Introduction Prolactinomas without galactorhhea may be considered menopause or not diagnosed. This is a cases series.
Case1. 76-year female with menopause at age of 52 was discovered at 66 yrs with high prolactin and a pituitary micro-nodule. Bromocriptin was continued for 6 years then switched to cabergoline with constant imagery. The patient did not display at all galactorrhea. Osteoporosis was diagnosed at age of 66 with previous 2 fragility fractures.
Case2. 45-year female is known with secondary amenorrhea (without galactorrhea) for the last 7 years being considered menopause. She experienced headaches thus a MRI was performed and found a pituitary tumour of 1.5cm. Low FSH with increased prolactin was revealed. Cabergoline was started. Within 2 months the menses resumed and headache mildly improved. After 3 months prolactin normalised under weekly 2 mg of cabergoline. Periodical prolactin control is necessary as well as a pituitary scan at 6 months.

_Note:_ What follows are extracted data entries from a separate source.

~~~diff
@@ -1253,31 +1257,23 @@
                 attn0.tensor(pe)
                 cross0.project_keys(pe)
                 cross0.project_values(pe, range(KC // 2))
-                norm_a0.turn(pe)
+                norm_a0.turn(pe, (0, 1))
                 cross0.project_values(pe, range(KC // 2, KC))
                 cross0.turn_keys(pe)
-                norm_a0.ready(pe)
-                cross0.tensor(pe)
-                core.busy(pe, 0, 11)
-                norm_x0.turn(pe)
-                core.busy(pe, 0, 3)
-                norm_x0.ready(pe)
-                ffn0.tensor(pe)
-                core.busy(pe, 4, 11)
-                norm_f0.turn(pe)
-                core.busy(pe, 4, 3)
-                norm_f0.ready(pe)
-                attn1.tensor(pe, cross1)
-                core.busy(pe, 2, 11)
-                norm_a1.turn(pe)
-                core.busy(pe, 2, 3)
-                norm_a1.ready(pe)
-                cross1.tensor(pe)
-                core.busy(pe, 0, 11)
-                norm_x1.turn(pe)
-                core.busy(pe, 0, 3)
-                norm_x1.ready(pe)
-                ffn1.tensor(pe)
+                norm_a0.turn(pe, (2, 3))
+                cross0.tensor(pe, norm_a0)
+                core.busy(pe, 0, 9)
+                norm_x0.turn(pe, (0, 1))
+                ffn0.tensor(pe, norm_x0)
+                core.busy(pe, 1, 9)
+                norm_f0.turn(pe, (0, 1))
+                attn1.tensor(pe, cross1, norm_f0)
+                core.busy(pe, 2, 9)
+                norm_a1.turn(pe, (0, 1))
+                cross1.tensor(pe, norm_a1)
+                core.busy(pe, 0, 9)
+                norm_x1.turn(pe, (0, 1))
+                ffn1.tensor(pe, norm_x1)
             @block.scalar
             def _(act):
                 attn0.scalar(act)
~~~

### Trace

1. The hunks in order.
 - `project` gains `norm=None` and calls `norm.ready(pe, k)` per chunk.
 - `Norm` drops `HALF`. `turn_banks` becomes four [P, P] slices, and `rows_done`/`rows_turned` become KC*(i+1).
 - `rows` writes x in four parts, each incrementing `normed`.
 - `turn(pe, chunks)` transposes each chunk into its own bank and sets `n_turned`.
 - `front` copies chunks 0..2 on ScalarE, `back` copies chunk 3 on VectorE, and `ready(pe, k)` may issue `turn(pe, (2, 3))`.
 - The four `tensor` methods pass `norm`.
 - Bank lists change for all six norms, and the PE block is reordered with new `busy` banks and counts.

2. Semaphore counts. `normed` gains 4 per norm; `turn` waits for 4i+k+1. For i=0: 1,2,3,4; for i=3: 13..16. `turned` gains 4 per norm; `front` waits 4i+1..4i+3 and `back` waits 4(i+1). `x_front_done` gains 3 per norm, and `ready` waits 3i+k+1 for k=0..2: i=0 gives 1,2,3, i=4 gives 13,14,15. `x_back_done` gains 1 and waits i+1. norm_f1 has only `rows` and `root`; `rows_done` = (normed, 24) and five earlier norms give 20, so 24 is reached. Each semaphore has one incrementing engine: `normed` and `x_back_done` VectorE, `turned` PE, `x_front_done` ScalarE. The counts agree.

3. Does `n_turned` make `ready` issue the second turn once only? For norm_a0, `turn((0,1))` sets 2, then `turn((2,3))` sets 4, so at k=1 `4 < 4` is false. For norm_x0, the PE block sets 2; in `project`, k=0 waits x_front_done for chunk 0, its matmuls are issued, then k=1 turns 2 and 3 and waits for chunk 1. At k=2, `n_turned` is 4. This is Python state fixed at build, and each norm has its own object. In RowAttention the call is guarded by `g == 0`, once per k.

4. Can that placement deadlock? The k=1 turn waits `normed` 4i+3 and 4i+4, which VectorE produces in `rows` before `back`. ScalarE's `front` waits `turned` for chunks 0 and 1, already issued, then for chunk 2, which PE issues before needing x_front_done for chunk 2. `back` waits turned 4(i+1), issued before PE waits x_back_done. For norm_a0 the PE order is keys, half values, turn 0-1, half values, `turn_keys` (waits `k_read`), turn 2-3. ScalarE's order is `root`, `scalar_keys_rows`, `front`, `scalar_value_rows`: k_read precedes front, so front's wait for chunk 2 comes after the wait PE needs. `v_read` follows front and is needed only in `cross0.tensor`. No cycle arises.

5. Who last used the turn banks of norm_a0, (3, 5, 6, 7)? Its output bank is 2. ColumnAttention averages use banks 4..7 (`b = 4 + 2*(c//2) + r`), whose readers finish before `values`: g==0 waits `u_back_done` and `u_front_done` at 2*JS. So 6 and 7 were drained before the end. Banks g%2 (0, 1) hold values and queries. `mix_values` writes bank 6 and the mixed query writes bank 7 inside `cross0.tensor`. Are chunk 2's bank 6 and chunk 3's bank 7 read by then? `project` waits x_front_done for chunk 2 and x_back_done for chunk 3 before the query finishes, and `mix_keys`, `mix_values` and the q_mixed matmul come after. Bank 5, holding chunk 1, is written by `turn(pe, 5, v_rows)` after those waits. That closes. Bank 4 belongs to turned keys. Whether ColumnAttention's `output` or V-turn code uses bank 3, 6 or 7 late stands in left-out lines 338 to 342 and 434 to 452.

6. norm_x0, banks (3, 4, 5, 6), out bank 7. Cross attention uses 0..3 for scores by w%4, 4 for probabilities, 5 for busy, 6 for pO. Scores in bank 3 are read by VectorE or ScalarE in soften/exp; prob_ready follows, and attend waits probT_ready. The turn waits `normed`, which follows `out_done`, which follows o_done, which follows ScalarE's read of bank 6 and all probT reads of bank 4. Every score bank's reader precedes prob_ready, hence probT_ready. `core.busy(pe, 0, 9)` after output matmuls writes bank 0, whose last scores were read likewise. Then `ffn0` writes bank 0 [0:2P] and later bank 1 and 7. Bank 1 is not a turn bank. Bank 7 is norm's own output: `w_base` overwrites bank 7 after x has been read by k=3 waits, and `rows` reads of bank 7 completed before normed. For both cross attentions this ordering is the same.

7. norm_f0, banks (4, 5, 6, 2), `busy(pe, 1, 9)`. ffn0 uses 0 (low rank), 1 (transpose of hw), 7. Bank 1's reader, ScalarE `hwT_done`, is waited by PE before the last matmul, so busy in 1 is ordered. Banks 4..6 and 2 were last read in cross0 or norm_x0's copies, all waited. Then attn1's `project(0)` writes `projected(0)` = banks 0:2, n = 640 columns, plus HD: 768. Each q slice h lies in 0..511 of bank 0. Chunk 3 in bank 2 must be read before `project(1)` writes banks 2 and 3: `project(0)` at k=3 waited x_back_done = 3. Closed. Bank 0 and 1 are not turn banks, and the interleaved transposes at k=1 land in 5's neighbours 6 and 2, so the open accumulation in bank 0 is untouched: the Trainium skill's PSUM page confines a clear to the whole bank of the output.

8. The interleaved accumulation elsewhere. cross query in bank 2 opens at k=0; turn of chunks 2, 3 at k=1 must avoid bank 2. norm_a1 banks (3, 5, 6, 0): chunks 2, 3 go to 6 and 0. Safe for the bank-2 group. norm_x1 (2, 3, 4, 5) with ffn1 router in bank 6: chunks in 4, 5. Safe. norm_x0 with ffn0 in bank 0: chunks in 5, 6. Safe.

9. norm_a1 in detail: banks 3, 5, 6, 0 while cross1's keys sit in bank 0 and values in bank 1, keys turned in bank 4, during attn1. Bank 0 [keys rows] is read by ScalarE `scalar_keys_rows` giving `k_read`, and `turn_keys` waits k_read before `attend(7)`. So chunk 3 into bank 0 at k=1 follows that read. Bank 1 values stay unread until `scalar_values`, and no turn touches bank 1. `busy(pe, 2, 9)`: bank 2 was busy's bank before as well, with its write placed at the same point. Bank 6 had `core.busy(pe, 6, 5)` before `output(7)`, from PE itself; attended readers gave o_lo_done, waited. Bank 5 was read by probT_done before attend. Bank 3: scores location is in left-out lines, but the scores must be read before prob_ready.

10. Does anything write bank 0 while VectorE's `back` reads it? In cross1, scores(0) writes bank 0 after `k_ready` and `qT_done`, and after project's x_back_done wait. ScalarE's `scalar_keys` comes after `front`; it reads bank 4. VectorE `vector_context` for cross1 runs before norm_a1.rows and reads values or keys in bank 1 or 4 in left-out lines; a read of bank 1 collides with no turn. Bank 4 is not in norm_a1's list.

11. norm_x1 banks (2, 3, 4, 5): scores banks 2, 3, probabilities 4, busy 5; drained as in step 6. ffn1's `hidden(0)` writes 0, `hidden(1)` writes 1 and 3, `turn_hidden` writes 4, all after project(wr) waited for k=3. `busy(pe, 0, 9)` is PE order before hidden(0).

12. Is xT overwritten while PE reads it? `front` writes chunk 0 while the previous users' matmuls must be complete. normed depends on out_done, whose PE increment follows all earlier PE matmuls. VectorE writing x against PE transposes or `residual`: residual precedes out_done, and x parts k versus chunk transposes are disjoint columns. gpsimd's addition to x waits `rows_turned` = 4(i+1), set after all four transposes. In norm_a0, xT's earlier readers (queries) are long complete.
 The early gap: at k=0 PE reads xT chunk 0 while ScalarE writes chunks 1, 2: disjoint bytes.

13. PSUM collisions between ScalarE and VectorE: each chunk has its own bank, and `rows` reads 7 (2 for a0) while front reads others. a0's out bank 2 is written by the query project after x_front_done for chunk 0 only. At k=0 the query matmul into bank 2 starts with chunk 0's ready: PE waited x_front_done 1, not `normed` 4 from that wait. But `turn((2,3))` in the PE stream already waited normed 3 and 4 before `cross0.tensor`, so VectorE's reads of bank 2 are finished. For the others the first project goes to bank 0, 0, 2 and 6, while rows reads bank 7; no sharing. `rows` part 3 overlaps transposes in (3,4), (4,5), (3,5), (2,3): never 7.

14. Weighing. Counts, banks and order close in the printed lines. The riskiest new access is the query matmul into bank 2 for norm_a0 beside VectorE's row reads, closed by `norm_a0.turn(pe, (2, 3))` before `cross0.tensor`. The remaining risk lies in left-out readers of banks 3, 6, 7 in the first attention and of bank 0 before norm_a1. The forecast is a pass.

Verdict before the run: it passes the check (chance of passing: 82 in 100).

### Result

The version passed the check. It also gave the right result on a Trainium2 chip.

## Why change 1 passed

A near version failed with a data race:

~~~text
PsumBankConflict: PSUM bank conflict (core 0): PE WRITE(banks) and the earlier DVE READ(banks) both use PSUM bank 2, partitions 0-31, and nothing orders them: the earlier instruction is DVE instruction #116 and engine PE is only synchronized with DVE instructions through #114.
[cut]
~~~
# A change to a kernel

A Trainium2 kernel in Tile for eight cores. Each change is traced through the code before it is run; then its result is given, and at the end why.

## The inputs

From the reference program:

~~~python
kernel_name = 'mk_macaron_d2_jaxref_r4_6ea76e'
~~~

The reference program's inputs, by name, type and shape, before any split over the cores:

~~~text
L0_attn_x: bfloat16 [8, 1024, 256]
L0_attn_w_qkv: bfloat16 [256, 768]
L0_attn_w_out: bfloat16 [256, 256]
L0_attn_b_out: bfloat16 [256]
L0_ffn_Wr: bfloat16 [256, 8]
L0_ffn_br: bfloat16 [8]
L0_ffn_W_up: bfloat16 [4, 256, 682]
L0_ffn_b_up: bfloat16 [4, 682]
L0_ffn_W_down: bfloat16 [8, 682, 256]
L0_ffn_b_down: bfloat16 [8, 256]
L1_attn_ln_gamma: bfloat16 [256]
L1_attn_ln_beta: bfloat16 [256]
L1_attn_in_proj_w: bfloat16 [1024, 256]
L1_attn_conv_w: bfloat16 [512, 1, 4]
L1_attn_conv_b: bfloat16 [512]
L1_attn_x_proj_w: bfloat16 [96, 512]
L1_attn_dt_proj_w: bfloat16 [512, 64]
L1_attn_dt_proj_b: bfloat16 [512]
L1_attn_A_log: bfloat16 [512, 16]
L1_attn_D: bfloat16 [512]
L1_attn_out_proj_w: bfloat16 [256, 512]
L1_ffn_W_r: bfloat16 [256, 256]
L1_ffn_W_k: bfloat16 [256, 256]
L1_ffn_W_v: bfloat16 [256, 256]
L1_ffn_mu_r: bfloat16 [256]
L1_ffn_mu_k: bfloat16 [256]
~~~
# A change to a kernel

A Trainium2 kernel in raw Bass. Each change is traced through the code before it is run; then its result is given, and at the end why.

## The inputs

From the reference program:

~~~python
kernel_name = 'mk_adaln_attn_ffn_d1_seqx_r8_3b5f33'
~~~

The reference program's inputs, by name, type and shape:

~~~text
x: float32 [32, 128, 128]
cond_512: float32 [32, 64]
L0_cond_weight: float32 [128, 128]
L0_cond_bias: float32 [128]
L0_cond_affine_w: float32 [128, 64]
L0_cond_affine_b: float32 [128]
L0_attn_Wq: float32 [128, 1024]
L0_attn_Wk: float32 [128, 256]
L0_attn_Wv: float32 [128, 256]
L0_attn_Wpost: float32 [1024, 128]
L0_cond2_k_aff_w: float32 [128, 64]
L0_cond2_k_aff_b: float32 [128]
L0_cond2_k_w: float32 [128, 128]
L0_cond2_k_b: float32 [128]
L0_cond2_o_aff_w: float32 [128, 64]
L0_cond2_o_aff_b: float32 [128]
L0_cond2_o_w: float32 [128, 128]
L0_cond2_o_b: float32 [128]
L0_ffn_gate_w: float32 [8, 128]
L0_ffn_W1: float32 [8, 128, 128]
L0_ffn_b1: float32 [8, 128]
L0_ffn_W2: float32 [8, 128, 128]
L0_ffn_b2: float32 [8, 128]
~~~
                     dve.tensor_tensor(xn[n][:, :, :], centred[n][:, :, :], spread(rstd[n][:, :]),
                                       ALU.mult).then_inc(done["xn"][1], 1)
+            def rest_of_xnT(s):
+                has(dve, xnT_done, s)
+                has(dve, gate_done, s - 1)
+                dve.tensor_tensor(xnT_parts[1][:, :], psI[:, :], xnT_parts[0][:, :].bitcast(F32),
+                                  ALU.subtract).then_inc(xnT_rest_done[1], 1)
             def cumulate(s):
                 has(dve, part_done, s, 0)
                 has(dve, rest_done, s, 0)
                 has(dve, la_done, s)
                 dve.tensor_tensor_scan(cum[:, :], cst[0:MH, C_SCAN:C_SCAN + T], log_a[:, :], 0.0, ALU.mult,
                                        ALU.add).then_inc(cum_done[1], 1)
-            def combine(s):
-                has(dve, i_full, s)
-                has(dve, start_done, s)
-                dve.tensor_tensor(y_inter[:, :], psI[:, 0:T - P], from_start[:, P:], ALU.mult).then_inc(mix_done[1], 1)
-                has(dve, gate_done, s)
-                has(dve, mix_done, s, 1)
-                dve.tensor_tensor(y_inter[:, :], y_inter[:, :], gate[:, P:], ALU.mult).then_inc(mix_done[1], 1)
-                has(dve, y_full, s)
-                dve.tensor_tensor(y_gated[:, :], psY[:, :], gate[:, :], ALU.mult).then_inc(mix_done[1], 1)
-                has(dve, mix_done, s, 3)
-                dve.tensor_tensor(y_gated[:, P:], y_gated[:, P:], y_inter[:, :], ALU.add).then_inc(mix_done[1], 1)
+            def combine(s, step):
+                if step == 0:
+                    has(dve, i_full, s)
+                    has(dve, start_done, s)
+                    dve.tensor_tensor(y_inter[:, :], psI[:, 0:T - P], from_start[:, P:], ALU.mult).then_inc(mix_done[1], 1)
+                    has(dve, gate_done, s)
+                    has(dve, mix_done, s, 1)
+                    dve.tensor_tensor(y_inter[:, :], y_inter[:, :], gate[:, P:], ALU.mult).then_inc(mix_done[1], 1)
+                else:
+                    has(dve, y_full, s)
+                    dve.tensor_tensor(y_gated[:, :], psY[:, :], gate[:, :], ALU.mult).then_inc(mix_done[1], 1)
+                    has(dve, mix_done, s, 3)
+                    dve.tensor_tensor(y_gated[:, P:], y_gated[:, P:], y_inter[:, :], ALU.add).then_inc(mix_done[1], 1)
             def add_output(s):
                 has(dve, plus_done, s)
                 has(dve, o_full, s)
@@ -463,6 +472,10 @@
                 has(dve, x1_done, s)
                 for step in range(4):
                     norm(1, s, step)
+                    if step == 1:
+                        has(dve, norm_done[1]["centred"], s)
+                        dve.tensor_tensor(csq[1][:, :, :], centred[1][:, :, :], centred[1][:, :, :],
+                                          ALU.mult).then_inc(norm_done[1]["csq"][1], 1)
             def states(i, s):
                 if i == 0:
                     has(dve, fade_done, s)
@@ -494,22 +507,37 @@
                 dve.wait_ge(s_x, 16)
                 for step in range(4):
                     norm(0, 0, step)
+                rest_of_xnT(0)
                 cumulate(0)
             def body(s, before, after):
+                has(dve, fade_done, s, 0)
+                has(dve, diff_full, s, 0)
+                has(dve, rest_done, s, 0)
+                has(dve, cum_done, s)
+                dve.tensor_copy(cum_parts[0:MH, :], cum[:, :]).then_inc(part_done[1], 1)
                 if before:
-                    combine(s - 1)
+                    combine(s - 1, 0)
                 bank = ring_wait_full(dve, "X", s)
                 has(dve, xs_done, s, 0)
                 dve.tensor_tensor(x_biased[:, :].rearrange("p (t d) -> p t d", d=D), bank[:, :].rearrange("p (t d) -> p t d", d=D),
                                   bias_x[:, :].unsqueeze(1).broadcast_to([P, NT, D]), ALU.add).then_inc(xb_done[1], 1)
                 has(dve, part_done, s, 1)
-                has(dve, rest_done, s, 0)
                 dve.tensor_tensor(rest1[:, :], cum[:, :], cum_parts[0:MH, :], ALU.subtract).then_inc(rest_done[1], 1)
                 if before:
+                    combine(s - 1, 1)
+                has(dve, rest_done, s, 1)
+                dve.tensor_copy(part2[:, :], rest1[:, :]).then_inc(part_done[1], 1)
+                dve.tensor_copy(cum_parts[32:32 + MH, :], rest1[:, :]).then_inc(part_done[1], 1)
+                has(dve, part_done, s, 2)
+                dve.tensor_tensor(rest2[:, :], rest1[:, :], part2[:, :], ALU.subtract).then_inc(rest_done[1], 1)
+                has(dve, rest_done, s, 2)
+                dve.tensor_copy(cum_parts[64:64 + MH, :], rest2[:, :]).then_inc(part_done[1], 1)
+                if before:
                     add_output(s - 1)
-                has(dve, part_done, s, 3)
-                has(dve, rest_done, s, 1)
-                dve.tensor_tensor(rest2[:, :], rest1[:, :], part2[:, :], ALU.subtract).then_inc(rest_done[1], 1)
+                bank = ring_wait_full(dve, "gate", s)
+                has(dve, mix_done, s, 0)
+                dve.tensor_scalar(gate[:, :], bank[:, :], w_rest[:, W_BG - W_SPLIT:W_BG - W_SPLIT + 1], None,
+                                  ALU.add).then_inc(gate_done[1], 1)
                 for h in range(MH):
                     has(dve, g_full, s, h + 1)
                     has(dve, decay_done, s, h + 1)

Case3. 39-year female had a 3 yrs history of secondary amenorrhea. A prolactin of 117ng/mL and a microprolactinoma of 0.77cm were found. Cabergoline was started and progressively increased up to 1.5mg per week. The prolactin quickly normalised up to 8ng/mL within 4 months. She was followed for 2 years and the imagery found a tumour reduction to 0.44cm.
Conclusion Prolactinomas associate a great variety of clinical presentations. They interfere with menopause by mimicking it in cases without galactorrhea. Also a newly diagnosed prolactinoma during menopause needs long term therapy and followed-up for especially for bone safety.